Fragmentation Versus Wholeness

God is in all things. But such immanence is not that of a static mechanism induced by uniform procedures based on design. His indwelling is rather the manifestation of a living person. As a man is in his action in so far as a particular act may demand, so is God in his universe. Similarly, any man is more than what he does, and so God is above his world, as well as in it. His character is constant and perfect. No "variableness, neither shadow of turning" is a phrase which may fitly be used here. So, then, to maintain his purposive constancy he must vary his response to his creatures to conform to their need. No sane father gives his four-year-old son an open razor to play with, but he might rightly give the boy this a dozen years later with which to shave himself. Both the early withholding and the later giving demonstrates the constancy of the Father's concern. The selfsame character can be expressed in different ways depending on conditions which demand such expression. What applies to individuals applies to periods of time. The same God may find it necessary or desirable to express himself differently to immature peoples than to those more cultured. His ability to share himself is conditioned in the capacity we have to receive him. From the "flower in the crannied wall" to the wonder of the resurrection of our Lord-all is of God. All is not equally revelatory of the fullness of the divine nature, however. But the principle remains that whether ordinary or extraordinary, revelation is effected when an inspired mind impinges upon a divinely guided event.
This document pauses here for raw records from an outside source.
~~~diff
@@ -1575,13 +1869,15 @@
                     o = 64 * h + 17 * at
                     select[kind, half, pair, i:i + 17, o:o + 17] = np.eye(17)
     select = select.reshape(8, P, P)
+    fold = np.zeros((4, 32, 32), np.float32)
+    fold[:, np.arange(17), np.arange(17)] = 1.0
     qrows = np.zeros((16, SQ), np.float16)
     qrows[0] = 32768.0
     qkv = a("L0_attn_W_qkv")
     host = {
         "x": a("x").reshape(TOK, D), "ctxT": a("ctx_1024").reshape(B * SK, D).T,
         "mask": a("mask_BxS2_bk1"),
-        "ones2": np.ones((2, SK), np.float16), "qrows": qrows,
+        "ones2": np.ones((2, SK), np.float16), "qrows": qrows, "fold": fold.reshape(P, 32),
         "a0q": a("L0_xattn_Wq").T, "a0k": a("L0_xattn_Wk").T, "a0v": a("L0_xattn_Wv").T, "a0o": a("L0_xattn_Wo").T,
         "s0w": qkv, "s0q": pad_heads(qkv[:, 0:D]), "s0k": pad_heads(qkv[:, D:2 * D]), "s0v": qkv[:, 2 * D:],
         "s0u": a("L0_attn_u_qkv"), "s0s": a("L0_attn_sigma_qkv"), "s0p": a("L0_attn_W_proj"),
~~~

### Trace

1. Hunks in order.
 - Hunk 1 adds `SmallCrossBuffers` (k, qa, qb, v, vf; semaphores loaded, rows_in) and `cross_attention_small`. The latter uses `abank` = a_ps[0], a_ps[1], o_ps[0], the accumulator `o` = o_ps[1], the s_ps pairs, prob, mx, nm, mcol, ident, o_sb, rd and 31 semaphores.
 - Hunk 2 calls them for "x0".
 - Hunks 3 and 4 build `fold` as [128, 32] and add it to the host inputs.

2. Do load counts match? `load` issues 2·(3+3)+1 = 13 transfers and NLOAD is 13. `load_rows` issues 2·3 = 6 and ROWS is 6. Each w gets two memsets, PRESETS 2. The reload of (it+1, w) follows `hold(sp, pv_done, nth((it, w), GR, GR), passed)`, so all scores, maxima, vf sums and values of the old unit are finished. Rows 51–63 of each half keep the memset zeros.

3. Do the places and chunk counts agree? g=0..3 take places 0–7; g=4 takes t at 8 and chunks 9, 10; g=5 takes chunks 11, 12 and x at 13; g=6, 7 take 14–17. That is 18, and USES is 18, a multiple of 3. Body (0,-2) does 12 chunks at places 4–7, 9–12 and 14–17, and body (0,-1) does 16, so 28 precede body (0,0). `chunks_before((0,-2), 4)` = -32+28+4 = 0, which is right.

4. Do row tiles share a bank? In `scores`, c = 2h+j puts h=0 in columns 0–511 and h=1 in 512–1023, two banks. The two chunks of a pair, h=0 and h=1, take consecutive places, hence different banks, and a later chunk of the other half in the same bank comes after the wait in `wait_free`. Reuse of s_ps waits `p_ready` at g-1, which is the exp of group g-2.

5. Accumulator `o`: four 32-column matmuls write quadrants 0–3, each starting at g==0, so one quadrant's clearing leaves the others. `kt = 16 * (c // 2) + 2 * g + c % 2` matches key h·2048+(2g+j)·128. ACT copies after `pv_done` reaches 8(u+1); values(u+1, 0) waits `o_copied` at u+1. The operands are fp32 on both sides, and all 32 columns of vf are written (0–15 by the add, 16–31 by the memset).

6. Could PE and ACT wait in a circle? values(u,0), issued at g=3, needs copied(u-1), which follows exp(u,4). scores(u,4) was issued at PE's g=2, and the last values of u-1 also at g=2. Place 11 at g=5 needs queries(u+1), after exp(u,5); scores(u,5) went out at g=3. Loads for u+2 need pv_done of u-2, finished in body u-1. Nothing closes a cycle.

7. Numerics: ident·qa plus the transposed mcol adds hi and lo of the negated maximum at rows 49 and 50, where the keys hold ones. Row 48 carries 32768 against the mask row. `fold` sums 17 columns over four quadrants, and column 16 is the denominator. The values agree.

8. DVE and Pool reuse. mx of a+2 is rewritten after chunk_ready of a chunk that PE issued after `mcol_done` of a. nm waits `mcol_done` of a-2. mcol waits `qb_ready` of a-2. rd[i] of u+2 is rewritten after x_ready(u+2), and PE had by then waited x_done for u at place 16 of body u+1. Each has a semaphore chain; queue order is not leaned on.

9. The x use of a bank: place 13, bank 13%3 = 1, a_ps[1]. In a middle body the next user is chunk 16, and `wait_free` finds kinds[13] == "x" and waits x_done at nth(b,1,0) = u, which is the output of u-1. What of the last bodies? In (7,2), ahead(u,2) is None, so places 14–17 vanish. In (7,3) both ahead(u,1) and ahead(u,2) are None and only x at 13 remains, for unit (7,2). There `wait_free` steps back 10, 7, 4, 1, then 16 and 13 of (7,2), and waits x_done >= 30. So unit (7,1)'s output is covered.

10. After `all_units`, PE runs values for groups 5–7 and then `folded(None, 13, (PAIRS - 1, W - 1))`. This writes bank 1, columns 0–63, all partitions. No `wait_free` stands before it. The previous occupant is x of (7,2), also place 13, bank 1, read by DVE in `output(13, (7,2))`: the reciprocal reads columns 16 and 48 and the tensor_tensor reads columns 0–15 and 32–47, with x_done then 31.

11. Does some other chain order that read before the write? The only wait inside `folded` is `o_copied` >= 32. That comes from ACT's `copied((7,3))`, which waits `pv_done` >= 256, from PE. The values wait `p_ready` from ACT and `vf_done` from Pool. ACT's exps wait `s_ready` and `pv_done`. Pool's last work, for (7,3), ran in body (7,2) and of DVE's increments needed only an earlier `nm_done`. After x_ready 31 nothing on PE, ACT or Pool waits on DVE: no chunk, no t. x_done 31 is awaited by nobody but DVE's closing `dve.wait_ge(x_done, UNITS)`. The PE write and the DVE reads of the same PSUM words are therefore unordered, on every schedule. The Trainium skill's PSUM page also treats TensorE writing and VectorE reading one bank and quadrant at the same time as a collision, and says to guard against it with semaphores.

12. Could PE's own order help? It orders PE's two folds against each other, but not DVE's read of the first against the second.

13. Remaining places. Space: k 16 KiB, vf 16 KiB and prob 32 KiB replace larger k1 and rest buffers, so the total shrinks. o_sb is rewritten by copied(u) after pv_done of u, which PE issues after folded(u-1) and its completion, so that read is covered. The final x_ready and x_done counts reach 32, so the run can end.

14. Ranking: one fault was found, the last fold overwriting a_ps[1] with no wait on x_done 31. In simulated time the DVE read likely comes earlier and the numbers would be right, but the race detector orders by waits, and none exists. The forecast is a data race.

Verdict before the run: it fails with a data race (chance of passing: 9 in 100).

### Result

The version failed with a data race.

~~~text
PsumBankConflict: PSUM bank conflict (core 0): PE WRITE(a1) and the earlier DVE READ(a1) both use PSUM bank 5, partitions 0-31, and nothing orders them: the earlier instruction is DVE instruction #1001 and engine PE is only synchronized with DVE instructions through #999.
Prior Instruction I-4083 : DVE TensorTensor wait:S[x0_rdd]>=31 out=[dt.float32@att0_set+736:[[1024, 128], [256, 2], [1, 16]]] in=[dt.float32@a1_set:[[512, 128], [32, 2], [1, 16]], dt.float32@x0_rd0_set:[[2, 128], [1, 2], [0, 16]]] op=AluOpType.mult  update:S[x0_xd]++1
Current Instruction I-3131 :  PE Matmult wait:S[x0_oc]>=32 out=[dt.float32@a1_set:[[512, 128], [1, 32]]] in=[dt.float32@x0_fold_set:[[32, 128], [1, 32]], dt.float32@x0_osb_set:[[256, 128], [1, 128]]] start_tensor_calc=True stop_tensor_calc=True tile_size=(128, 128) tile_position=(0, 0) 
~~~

A mind may be inspired as a result of training, as was the case when Alexander Fleming discovered penicillin in 1928, or when Adams, Leverrier, and Schmid discovered Neptune in the 1850's. If so inspired, the training itself is dependent upon what men have learned as they have observed the orderly processes of the universe and thought God's thoughts after him. Or a mind may be inspired by some swifter intuition, based on personal fellowship, as when Peter at Caesarea Philippi suddenly apprehended the divinity of our Lord. Again, inspiration may come, as often it does when the president of the church, grappling with the problems incidental to the discharge of his duty, finds himself "in the Spirit," or "commanded to write" or "in vision." So inspiration was with the founding fathers, those "wise men" who established the constitution of the United States.

The coincidence of mind and event which conditions revelation need not be contemporary. Events of past history can be revivified and made to tell the future-as illustrated when Jesus said, "As it was in the days of Noah-so shall it be in the days of the coming of the Son of Man." The God who guides history can also recreate that history in the minds he inspires to see and tell forth his nature. We are here touching upon the work of the Holy Spirit, or course. He who is in all, is also above all, and so enabled to see all. "All things are present with me," and "time only is measured unto man."

Grades of Revelation

All things and occurrences are not equally revelatory of the fullness of God, because he is neither a "thing" nor an "occurrence." It tells us something about his ceaseless creative power when we examine the nature of matter, or the intense fertility of insects, or the majesty of space. These manifestations are massive and necessary to our modern life. The origin of species and the advent of man also reveal his genius. But how infinitely much more does the life, death, and resurrection of Jesus Christ reveal! God is personal. Only in a person can personality be completely apprehended and fully appreciated. We shall rejoice and be glad that our eyes have been opened to see the wonder of the universe, and our souls will be enriched as we bathe in the beauty his handiwork displays and inspires. We shall be grateful for his work in the course of time as we observe him judging, inspiring, blessing, and enriching men with a sense of the moral law, and enabling them to suffer and endure in their knowledge so that, to some extent, their vision has become embodied in the general will of mankind. But nothing can quite compare with the beauty, the truth, and the goodness demonstrated and vindicated in God's supreme manifestation known as the Lord Jesus Christ.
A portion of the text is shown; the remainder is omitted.